I remember one jump, just after I graduated S&T. My troop was on a military free-fall training trip in Arizona. I was “new meat,” which meant I was the new guy. I had to jump all the gear the more senior guys didn’t want to jump, like the collapsible ladder, sledgehammers, and extra ammunition.

The inside of the C-130 was lit by red lights. I couldn’t stand up straight as I shuffled onto the plane. It was hot in the cabin as we took off and climbed to twenty thousand feet above the Arizona desert. My mouth was dry and my breathing was ragged. The backpack I was jumping was new, and much bigger than the pack I usually used. It sat at my feet, full of ammunition and extra gear. The straps from the rest of my sixty pounds of gear cut into my skin.

I tried to adjust the weight of the pack, hoping to balance it better, but I didn’t have any luck. My body ached from dragging the pack, oxygen tank, and parachutes onto the plane. I rolled my neck, working out the kinks from the heavy helmet and night vision goggles strapped to my head. I just didn’t feel comfortable at all. Instead of focusing on what I had to do, I complained to myself about how much everything sucked. All I wanted to do was jump because at least I’d be closer to getting all of the gear off.

Most of the time we wear so much gear that it literally takes all the fun out of something. Jumping at a civilian drop zone wearing a small “sport parachute” can be fun. For our work jumps, I had a minimum of sixty pounds of personal combat gear strapped to me. Add another one hundred pounds from the parachute, an oxygen bottle, and a mask,
and then strap an additional sixty-pound backpack of extra “new meat” gear in front of me, and I was weighted down with well over two hundred pounds of gear, doubling my weight.

All my attention was focused on my discomfort when it should have been on the task at hand, a proper exit from the aircraft and the rest of the jump. We were conducting a night jump into an unknown drop zone, meaning we hadn’t been there before. I’d studied it on the map—an intersection of two dirt roads near the base of a mountain—but I wouldn’t get eyes on it until I was under canopy and looking through my night vision goggles. All I had to do was exit the plane; after a several-second delay, open my chute; and fall into line behind the lead jumper; and, if all went well, we would all land together. We all had the landing zone programmed into the GPS on our wrists in case we weren’t able to link up with the lead jumper, but that was usually an unused contingency plan.

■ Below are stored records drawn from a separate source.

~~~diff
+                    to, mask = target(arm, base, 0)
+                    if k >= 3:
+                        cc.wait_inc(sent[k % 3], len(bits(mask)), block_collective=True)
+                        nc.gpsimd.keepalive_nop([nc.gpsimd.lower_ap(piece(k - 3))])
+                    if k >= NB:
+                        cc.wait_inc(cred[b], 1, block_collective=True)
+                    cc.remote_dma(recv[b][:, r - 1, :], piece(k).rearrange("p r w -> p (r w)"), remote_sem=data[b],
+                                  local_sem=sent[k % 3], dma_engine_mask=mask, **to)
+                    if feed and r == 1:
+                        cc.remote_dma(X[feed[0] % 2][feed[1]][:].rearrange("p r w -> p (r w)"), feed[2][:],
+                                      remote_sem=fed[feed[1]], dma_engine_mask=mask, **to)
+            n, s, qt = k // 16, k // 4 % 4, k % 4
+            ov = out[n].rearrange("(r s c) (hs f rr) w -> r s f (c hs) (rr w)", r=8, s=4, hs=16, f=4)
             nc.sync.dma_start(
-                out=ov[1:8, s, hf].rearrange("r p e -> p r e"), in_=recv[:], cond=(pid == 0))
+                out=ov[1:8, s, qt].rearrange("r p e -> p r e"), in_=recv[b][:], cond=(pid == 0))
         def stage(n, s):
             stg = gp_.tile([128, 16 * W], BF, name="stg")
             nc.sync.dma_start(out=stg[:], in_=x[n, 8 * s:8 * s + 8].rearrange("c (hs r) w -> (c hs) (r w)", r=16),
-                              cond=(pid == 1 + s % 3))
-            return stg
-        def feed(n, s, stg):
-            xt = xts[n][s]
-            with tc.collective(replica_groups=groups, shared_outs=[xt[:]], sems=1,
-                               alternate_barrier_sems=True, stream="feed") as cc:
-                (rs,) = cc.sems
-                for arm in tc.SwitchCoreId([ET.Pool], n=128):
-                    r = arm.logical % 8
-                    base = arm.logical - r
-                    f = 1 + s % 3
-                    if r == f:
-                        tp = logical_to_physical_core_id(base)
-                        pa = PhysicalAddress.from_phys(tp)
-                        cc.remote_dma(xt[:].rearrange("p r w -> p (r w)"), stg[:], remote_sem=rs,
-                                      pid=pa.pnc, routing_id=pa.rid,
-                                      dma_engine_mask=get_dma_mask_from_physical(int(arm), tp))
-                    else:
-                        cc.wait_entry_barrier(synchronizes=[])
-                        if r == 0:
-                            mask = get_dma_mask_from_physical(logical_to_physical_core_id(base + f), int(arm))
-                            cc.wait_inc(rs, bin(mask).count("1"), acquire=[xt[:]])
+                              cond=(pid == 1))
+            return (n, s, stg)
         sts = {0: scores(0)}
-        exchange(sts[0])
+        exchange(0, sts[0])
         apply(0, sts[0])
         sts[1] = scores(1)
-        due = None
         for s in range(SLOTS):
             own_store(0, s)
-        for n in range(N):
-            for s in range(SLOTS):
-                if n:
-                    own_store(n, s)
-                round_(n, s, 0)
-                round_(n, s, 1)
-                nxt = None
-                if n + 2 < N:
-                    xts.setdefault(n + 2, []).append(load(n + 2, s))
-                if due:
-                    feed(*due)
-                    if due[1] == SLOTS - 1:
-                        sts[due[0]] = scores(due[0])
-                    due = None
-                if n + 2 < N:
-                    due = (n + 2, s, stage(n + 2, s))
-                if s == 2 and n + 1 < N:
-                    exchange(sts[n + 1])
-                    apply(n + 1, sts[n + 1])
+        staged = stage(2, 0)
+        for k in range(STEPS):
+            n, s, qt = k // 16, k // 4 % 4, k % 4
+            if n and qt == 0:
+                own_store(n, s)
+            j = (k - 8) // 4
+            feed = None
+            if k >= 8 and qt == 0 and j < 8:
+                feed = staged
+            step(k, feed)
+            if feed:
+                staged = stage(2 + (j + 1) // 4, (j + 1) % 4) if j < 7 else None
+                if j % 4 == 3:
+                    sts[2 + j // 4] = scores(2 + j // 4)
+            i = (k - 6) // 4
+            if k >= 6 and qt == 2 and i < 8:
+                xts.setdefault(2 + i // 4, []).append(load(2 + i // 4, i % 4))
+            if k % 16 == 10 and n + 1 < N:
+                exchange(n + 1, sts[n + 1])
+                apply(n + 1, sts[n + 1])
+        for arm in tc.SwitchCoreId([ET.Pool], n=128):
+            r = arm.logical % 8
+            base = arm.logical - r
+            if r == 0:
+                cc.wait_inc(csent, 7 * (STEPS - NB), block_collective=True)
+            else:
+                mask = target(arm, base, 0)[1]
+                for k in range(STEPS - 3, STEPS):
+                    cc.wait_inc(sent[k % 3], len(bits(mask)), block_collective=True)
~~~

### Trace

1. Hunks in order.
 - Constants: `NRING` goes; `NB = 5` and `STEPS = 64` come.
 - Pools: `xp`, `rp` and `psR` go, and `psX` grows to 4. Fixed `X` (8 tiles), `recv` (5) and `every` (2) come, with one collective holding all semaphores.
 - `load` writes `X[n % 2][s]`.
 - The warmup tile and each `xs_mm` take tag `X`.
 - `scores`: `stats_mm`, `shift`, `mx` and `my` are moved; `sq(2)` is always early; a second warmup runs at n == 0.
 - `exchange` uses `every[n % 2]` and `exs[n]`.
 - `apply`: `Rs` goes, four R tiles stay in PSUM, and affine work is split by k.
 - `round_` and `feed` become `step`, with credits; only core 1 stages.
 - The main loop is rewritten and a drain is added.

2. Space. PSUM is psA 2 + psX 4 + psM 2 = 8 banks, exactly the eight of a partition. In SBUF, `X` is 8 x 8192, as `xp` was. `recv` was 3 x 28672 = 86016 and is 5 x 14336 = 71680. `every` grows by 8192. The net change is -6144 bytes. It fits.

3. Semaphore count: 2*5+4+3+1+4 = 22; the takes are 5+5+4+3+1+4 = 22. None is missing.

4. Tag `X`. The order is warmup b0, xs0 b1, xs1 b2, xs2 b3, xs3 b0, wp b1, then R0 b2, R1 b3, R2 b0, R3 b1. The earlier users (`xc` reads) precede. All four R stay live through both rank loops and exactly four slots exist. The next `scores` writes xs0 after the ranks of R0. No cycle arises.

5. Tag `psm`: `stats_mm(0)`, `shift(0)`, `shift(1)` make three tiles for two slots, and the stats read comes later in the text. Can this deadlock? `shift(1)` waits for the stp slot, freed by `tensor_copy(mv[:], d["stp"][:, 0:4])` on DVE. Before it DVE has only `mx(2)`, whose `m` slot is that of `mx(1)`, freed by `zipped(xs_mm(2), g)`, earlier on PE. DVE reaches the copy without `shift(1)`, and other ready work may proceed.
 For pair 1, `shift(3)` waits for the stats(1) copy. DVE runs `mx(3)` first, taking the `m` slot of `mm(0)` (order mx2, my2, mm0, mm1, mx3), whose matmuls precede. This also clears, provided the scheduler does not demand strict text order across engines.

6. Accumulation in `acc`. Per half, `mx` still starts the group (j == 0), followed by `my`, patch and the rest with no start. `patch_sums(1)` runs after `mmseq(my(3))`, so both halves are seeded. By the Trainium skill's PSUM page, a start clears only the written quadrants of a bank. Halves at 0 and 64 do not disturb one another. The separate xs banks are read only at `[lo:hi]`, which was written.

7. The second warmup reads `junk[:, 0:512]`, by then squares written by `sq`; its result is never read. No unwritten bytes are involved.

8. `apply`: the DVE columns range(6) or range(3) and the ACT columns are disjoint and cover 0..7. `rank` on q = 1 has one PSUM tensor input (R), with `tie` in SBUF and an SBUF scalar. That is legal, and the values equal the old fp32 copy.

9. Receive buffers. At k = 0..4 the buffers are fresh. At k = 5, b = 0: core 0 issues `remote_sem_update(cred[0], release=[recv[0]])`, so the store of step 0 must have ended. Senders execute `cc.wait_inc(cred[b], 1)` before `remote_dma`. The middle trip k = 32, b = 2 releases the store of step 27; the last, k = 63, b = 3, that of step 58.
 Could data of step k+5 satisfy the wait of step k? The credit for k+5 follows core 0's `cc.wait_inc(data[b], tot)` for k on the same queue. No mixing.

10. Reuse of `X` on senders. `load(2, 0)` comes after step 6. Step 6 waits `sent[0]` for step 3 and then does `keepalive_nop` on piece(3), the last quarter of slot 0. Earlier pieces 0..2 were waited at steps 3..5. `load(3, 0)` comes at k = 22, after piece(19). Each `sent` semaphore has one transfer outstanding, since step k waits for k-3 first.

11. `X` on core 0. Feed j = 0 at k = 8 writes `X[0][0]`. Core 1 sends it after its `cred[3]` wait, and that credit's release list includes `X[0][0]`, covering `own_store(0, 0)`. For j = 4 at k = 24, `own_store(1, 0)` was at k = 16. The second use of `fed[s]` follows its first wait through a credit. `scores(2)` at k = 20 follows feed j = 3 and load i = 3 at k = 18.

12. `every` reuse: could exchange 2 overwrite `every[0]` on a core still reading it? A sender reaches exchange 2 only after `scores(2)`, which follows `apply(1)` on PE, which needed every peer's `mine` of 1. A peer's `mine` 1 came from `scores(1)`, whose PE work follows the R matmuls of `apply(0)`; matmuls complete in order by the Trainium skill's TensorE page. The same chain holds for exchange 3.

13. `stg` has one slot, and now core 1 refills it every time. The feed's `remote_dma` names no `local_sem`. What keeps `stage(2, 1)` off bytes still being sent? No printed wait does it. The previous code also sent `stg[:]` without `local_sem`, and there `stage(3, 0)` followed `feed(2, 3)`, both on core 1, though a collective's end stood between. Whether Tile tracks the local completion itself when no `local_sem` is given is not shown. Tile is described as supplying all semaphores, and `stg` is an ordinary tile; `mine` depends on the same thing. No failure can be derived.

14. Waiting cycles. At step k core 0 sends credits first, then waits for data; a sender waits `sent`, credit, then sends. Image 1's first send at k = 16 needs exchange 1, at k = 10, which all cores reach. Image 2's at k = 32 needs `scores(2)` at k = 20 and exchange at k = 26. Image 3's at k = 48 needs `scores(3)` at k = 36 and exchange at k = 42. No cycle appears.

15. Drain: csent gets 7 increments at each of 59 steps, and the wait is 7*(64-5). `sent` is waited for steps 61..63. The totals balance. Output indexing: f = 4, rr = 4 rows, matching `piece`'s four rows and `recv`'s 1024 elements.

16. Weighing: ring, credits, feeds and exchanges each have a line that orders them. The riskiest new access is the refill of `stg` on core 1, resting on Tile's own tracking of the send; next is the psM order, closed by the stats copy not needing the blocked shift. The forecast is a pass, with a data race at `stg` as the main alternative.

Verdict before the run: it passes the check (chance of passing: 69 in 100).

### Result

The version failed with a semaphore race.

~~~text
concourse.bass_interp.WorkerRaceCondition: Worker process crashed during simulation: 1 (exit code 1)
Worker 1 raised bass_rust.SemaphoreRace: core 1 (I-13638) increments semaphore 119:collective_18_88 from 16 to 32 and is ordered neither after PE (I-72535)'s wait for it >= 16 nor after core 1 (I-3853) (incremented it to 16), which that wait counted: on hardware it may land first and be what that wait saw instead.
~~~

It was the lead jumper’s job to guide the entire stack to the ground safely. When you are flying collapsible canopies in the middle of the night sky with more than twenty other SEALs, this is easier said than done. Since parachutes aren’t rigid like the wing of a hang glider or an airplane, if two parachutes collide with each other, the chutes collapse or wrap around each other, causing you to fall to your death.

I scanned the cabin, looking at my teammates, who were just shadows in the red glow of the lights by the ramp. Most of the guys just sat there silently, occasionally shifting the
weight on their laps. It was impossible to see faces or expressions, but no one looked like I felt, which was nervous.

I fiddled with my oxygen tank and repositioned my rifle for the third time. I was so wrapped up in my own suckfest, the whoosh of air as the ramp slowly opened startled me. The jumpmaster gave the signal for “Ramp” and then “Stand up.” My teammates, like old men under all the gear, slowly got to their feet and shuffled toward the ramp.

The wind was deafening. We huddled near the edge and waited for the green light to jump. For a second, it dawned on me that I was inside one of the movies that I’d watched growing up. It was surreal, as I looked over my brothers lined up in front of me. I’d worked my ass off to be here.

Had I really made it?

The stars bobbed up and down as the plane settled into its cruising altitude. At this altitude, the black sky was littered so densely with stars it was hard to tell them apart. Beneath us, the clouds slipped by, occasionally breaking open, revealing the black desert below. It was so dark that it was hard to tell the difference between the lights from buildings on the ground and the stars shining in the night sky. I looked at the green numbers on my altimeter.